Australia seems to be one of the first places in the world to see THE AMITYVILLE MURDERS, the new film by Daniel Farrands that has been released locally (on DVD only) by Defiant Entertainment. Subtitled “A Haunting on Long Island” to give it a bit of marketing tie-in to THE HAUNTING IN CONNECTICUT (2009) from the same studios, THE AMITYVILLE MURDERS is of course yet another film to be based on the infamous events which took place in the early-seventies in the now-iconic Dutch Colonial house on Long Island with the sinister window eyes. Though the slaughter by Ronald DeFeo Jr. of six members of his family made headlines in New York and other parts of the US when it occurred on November 13, 1974, it was the subsequent claims of hauntings by the next tenants of the property, George and Kathy Lutz and their three kids, that the story became a worldwide phenomenon. The publication of Jay Anson’s sensational best-seller THE AMITYVILLE HORROR in 1977, followed by the film adaptation in 1979, helped embed the case in the psyche of the public at the time. The 70s were a time when the mainstream were embracing and experimenting with ESP, UFO hysteria, Bigfoot sightings and paranormal events, making the events of THE AMITYVILLE HORROR all the more palpable and believable to the target audience of its day. Of course, one of the angles which makes THE AMITYVILLE HORROR so fascinating is that a very vital part of it is absolutely true. Ron DeFeo DID kill his family in a mass-murder rampage through that house in 1974. So regardless of the validity of everything that came afterwards, the Amityville legend was born from bloody, violent fact.

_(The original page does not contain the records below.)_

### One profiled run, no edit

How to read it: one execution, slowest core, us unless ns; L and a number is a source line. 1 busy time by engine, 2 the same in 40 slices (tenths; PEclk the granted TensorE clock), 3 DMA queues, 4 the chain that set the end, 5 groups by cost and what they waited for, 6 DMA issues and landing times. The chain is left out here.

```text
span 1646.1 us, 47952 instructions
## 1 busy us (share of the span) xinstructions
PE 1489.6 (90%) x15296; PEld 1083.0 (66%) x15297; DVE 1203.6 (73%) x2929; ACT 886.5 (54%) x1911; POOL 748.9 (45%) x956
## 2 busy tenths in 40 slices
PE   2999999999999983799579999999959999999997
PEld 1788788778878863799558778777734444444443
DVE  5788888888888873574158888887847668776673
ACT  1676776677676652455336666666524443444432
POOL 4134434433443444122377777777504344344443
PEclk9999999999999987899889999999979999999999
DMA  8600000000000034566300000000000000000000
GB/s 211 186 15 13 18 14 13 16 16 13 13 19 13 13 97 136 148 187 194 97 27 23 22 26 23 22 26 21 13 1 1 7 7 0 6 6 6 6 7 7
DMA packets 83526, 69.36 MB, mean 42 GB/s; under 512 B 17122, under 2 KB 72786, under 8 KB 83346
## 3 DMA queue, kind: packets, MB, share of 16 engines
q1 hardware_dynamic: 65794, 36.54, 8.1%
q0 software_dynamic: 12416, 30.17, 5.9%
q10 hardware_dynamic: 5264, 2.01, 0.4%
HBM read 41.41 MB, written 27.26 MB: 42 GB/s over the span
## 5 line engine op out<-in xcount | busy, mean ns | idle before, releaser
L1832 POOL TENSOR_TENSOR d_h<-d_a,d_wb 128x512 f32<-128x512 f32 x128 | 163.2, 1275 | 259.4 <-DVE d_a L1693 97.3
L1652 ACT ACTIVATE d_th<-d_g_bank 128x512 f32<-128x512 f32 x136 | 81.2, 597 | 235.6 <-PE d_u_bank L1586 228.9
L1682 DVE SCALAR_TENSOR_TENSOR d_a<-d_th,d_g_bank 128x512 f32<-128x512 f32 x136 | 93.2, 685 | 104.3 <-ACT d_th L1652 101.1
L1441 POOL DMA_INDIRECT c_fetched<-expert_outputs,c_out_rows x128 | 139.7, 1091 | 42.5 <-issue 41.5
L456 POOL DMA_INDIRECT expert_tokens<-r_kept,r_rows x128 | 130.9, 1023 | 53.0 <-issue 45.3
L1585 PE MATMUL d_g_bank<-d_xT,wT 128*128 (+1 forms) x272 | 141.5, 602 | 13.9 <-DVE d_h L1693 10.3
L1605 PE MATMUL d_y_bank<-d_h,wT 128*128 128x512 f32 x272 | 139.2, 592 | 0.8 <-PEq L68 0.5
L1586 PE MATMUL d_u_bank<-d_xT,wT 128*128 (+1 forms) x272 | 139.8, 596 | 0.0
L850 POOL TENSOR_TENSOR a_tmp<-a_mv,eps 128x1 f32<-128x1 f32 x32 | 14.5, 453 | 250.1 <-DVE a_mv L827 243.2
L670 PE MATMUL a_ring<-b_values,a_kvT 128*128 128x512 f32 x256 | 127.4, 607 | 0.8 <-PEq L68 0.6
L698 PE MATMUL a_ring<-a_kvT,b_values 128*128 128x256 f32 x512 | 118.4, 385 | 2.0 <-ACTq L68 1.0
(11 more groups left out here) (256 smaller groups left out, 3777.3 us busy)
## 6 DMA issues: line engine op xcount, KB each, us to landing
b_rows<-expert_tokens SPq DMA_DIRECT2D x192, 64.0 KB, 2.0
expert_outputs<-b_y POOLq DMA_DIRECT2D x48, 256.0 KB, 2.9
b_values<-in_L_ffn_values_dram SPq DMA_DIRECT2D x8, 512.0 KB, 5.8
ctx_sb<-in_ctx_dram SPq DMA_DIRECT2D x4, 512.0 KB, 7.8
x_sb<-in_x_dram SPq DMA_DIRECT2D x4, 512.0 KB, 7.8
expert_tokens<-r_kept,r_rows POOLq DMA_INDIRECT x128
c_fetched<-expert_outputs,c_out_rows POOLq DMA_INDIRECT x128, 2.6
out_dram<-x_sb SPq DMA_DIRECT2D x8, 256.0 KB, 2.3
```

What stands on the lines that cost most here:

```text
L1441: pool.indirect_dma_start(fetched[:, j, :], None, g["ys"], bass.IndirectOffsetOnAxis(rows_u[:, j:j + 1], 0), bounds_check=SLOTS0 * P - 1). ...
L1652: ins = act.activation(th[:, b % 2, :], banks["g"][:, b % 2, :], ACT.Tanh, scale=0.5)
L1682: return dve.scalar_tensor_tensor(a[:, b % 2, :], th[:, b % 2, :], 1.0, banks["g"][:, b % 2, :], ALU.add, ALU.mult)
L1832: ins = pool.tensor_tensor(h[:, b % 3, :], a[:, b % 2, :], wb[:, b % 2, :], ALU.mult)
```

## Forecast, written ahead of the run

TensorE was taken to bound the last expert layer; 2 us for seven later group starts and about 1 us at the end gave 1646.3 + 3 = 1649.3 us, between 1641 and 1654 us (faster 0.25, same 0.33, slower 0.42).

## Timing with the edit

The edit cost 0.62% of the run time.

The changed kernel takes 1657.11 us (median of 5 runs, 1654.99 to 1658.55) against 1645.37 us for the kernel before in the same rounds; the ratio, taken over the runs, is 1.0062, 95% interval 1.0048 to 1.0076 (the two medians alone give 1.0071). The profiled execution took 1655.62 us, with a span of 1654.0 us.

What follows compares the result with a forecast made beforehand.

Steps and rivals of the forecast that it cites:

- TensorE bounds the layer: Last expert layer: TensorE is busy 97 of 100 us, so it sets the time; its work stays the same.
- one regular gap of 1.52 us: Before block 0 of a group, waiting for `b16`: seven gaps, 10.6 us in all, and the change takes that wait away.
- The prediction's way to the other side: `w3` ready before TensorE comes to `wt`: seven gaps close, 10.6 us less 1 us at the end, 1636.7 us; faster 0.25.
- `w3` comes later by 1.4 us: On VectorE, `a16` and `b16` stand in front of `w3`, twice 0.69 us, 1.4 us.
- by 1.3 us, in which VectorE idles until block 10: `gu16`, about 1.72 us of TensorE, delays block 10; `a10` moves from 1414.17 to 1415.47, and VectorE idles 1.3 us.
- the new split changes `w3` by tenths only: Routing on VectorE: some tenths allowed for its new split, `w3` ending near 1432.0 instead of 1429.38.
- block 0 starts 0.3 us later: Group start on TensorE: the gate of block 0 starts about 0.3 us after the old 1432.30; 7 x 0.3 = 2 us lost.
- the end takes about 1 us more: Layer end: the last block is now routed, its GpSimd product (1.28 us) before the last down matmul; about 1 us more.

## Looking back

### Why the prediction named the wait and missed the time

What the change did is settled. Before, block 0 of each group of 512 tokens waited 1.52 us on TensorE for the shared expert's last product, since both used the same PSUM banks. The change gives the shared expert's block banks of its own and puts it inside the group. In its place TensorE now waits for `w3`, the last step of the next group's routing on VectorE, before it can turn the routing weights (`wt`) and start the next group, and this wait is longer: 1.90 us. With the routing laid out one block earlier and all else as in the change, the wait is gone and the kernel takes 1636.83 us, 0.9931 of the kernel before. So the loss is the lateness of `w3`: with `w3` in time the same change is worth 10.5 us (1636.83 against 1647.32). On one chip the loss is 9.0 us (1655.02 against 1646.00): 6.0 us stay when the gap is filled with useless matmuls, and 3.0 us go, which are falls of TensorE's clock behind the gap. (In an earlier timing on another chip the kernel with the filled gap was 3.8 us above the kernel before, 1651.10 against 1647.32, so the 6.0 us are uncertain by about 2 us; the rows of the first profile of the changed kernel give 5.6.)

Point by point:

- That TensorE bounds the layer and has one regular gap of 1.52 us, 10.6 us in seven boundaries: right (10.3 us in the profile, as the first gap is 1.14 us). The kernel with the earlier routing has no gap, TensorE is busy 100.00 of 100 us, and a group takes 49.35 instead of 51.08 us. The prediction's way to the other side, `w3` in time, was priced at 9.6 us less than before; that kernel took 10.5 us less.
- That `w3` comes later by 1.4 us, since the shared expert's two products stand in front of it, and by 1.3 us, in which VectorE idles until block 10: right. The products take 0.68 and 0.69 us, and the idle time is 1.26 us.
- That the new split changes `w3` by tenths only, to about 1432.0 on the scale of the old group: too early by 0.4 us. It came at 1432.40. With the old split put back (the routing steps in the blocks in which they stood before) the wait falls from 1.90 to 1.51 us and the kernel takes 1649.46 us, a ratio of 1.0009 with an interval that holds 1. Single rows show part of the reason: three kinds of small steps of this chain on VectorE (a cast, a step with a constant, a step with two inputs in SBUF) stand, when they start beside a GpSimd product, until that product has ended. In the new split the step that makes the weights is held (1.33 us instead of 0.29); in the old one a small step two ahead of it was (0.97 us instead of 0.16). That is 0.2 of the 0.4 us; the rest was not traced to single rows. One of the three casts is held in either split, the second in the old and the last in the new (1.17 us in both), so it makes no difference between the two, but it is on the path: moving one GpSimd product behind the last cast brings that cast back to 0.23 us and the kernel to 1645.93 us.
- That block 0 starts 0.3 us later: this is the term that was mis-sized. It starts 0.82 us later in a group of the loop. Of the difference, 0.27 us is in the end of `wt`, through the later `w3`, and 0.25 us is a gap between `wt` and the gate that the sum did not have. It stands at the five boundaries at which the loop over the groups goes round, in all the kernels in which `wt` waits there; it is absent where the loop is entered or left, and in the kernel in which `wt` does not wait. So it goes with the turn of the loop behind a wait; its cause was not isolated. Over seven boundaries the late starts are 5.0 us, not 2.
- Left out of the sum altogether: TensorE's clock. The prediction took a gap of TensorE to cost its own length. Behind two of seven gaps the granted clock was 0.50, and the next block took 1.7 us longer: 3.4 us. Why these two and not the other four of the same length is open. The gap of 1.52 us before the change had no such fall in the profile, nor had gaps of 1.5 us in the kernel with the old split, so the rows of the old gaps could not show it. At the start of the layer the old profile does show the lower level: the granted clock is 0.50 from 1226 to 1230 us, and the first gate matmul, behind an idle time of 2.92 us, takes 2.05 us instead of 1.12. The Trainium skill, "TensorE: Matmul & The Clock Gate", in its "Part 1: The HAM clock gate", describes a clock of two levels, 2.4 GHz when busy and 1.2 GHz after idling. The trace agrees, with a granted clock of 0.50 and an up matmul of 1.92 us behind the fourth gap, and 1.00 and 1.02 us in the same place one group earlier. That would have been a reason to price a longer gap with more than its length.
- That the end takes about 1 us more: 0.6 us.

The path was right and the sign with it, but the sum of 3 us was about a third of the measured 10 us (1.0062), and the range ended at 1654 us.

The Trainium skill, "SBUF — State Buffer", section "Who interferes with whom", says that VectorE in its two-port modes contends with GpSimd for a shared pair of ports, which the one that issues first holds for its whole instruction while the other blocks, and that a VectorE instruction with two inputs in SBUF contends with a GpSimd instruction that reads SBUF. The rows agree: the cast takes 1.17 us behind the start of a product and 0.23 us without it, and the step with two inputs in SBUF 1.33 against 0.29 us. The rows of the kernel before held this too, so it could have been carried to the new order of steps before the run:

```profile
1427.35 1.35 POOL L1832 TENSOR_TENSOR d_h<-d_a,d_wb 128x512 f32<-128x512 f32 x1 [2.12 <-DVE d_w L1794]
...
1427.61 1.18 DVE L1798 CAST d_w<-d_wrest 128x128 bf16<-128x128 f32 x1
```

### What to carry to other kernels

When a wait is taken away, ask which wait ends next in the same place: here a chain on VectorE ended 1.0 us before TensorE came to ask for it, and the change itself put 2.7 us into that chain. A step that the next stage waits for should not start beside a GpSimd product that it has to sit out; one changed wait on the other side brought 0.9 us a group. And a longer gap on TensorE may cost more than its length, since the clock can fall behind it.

So far there have been around twenty (!) films based on the Amityville events and its legacy. Not to mention countless documentaries. But really, all most people need to see are the original 1979 film with Margot Kidder and James Brolin, Damiano Damiani’s remarkably sleazy sequel AMITYVILLE II: THE POSSESSION (1982) and perhaps the 2005 remake with Ryan Reynolds and Melissa George. AMITYVILLE 3-D (1983) also provided some moments of fun in that format. THE AMITYVILLE MURDERS attempts to dramatize the events leading up to the DeFeo murders, with the apparitions and voices which the killer later claimed had driven him to commit the massacre (his insanity plea failed and was sentenced to life in prison, where he remains).

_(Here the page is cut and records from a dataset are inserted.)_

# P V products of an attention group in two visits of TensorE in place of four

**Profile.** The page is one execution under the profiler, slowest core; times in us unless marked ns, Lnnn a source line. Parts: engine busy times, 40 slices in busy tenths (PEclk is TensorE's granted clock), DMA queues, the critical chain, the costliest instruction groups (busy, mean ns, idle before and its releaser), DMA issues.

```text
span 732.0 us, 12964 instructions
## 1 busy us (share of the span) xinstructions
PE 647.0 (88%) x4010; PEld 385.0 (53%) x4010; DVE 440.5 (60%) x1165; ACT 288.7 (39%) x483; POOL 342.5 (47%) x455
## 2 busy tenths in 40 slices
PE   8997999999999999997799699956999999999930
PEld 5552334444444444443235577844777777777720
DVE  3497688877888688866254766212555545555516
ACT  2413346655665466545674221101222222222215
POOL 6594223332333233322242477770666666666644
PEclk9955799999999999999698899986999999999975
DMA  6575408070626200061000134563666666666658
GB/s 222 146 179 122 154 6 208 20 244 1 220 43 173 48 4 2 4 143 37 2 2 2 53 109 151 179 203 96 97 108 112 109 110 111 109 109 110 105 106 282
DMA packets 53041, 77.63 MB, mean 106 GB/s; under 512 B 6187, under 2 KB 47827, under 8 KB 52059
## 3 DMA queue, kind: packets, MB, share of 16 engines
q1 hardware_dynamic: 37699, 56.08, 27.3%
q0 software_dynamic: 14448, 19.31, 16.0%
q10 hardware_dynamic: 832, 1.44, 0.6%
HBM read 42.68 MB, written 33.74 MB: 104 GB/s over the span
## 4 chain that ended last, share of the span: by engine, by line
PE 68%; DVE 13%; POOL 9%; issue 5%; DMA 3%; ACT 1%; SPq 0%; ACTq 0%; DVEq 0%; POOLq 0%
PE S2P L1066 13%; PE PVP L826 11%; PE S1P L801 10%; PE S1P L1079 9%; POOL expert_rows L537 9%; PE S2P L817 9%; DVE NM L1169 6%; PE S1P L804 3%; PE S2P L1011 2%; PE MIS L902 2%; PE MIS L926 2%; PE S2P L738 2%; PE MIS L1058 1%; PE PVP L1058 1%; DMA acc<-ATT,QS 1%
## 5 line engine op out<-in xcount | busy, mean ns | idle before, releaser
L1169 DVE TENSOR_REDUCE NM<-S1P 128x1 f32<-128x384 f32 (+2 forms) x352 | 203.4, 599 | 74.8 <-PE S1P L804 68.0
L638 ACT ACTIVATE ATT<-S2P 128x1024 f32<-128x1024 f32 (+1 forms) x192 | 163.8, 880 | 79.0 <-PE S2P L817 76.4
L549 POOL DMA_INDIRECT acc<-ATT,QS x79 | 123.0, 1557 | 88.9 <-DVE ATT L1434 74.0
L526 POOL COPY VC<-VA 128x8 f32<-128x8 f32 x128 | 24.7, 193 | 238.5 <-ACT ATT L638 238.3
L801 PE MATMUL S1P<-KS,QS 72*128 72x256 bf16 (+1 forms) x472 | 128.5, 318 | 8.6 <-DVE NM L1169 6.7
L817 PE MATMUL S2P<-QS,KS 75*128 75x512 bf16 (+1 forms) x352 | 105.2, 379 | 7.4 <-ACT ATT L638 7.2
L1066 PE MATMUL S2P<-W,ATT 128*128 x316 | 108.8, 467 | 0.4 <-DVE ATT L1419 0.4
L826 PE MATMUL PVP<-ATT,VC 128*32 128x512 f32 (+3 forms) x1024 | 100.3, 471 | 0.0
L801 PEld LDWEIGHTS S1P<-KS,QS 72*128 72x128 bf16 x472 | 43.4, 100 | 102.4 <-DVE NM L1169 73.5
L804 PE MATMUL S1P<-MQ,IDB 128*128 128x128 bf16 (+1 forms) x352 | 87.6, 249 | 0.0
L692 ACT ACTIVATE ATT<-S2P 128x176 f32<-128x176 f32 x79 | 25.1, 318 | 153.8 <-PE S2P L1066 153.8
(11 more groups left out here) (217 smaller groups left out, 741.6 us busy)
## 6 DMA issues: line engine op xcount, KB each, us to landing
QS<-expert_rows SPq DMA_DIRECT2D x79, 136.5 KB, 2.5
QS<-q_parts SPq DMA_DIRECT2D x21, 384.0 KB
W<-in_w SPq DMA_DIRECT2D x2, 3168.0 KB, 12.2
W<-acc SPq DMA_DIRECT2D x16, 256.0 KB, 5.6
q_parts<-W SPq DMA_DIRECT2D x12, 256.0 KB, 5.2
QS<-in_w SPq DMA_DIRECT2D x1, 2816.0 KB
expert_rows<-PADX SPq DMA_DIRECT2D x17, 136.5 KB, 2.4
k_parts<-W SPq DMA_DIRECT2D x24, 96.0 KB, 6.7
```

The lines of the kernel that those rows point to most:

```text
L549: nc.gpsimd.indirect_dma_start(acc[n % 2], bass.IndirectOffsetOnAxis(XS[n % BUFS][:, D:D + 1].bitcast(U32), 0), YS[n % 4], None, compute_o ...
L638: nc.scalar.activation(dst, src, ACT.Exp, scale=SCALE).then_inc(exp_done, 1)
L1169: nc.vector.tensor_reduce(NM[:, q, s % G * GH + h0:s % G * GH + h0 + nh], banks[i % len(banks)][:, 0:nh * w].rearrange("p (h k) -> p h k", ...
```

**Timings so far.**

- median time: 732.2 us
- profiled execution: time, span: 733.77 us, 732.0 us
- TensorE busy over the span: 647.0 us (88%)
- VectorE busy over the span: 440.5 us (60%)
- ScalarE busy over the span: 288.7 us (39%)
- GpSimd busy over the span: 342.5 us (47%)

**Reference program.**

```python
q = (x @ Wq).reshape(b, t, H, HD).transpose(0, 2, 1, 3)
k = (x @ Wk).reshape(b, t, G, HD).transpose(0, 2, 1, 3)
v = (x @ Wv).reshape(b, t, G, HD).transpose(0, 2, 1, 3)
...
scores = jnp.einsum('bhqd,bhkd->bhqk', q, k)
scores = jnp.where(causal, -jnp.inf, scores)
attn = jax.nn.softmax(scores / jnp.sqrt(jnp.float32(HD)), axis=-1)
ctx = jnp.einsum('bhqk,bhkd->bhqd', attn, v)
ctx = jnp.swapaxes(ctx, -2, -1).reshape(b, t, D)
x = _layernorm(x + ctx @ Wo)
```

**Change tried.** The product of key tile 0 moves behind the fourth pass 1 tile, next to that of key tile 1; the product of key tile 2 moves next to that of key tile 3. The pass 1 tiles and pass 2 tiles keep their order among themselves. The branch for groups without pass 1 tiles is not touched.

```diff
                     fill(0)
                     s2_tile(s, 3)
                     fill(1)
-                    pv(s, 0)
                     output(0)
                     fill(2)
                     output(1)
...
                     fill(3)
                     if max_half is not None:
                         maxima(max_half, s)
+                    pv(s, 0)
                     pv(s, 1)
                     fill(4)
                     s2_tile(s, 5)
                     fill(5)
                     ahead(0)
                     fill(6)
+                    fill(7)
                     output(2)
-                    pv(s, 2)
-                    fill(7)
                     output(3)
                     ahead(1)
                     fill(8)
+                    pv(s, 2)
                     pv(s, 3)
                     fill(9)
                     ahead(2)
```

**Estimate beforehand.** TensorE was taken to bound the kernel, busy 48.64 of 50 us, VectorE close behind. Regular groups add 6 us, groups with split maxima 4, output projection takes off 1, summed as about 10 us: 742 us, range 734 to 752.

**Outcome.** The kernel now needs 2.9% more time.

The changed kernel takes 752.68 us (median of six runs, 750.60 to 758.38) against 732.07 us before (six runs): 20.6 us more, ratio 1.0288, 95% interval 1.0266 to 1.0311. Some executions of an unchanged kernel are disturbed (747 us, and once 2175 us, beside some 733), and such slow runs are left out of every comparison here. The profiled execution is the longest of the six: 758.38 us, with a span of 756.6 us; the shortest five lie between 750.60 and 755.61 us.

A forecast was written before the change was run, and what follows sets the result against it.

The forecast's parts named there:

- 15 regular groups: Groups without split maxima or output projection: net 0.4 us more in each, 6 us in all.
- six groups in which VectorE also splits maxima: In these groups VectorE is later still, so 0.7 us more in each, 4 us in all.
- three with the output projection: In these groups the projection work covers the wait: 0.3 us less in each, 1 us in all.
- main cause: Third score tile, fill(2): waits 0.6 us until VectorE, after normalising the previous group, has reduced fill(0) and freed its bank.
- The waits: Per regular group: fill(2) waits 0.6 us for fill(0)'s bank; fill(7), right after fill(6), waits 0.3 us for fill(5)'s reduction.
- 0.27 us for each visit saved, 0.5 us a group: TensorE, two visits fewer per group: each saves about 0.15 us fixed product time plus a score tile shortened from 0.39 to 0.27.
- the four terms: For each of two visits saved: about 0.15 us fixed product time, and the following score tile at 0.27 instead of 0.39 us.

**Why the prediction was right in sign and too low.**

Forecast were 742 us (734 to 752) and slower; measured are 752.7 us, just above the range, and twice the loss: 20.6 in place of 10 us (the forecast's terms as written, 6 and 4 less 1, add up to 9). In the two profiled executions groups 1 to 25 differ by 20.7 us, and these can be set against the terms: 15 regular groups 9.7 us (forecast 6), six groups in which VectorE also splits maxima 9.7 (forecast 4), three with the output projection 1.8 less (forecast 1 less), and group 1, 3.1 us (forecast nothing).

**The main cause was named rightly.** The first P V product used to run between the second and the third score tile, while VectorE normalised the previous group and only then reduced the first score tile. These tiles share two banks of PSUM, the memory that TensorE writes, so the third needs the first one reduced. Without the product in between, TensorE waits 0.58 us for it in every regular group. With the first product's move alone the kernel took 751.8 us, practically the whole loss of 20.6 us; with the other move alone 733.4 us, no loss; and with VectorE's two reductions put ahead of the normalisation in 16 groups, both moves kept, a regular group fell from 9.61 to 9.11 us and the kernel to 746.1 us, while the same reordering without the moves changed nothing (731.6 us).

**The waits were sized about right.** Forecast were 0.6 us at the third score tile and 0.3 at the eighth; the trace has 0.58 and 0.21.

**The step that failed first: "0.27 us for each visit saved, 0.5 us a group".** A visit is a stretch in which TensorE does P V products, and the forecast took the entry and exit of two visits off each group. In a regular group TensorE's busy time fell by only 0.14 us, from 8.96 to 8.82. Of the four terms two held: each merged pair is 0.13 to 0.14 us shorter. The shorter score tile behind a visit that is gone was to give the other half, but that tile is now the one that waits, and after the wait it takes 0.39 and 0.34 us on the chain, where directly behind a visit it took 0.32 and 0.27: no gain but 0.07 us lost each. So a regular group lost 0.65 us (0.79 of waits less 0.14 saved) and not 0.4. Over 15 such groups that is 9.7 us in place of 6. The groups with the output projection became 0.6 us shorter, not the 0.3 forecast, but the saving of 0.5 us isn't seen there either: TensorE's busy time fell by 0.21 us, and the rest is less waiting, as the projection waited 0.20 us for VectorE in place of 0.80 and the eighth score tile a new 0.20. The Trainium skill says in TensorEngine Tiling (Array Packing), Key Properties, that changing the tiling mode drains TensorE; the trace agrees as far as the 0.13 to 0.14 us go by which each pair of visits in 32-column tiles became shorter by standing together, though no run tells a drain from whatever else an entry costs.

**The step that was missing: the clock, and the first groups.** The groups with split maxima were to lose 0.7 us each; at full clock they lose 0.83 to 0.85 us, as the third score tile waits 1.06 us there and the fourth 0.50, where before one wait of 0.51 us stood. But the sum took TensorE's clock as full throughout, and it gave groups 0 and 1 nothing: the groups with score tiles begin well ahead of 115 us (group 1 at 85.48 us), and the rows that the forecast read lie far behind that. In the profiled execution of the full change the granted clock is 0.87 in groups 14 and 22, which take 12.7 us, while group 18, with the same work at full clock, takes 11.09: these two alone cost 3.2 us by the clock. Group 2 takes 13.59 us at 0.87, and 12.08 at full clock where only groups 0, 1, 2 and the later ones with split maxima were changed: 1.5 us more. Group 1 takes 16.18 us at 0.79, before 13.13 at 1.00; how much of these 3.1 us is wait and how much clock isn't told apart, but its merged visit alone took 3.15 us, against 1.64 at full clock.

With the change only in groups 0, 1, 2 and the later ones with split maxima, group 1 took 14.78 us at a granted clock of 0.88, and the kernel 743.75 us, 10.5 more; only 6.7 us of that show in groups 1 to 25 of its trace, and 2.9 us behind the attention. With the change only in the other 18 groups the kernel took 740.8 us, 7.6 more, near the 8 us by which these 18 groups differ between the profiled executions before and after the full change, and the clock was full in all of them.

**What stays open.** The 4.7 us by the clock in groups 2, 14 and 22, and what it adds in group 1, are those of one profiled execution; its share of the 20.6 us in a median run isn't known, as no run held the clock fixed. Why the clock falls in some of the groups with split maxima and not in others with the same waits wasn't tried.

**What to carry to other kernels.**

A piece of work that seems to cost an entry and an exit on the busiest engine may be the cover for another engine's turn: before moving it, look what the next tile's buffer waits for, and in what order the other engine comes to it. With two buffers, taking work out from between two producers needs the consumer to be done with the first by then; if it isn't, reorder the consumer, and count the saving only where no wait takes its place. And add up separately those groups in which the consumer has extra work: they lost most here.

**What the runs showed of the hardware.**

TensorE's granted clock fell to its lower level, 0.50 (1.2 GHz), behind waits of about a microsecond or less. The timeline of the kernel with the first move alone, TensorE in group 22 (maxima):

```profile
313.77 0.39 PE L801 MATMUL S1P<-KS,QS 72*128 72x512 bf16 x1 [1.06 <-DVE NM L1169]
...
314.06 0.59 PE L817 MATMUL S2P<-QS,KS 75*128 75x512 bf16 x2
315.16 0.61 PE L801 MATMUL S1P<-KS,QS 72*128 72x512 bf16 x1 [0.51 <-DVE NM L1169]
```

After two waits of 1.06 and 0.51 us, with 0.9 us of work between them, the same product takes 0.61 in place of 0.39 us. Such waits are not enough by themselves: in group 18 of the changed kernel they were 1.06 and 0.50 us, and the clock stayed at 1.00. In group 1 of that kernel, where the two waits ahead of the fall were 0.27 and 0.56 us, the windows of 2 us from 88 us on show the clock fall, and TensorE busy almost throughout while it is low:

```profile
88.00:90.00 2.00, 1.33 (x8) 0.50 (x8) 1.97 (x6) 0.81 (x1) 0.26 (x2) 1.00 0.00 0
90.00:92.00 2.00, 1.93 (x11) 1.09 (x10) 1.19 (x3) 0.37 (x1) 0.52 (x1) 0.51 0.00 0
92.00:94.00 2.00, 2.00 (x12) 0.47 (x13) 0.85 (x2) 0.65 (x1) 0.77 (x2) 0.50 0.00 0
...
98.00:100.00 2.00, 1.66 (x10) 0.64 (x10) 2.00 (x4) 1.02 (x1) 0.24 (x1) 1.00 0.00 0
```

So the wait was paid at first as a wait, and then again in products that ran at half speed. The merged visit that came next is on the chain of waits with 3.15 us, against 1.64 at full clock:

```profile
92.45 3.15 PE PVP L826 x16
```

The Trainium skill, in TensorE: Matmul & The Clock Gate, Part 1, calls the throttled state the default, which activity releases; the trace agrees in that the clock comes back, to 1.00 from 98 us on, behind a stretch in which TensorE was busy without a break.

The problem at this point is that events have really become so familiar that it’s hard for a film like THE AMITYVILLE MURDERS to add anything new. AMITYVILLE II: THE POSSESSION depicted the same events (though with a fictionalized family) with much more tension and frisson, and with some genuinely impressive physical make-up effects by John Caglioni, Jr. The low-budget of THE AMITYVILLE MURDERS unfortunately shows in its very cheap and unconvincing computer effects, and there’s always something off about a movie with an early-seventies setting that’s filmed on HD digital, something that stops you from being able to get fully immersed and involved. It’s like watching a re-enactment of a famous crime on an episode of FORENSIC FILES.
The biggest positive which THE AMITYVILLE MURDERS has going for it is the performance from Diane Franklin in the female lead. As a twenty-year-old, Franklin played Patricia Montelli, teenaged daughter to Burt Young and Rutanya Alder in AMITYVILLE II: THE POSSESSION. After indulging in an incestuous relationship with her possessed older brother Sonny (Jack Magner) who later kills her during his rampage, Franklin comes full-circle in THE AMITYVILLE MURDERS, playing Louise DeFeo, the matriarch of the DeFeo clan, who with her family live in fear under the angry, ruling hand (and leather belt) of husband Ronnie (Paul Ben-Victor). With her big hair and period clothing, Franklin is the most assured of the cast, and brings a genuine sense of a devoted wife and mother trying her best to convince herself that all is right in her world when in reality her entire family is clearly crumbling around her. It’s nice to see her graduate to the next generation with her role in AMITYVILLE II: THE POSSESSION, and her father in that film, Burt Young, also shows up in THE AMITYVILLE MURDERS playing the generous grandfather to the DeFeo clan. The appearances of Franklin and Young certainly make THE AMITYVILL MURDERS required viewing for those die-hard fans of AMITYVILLE II: THE POSSESSION.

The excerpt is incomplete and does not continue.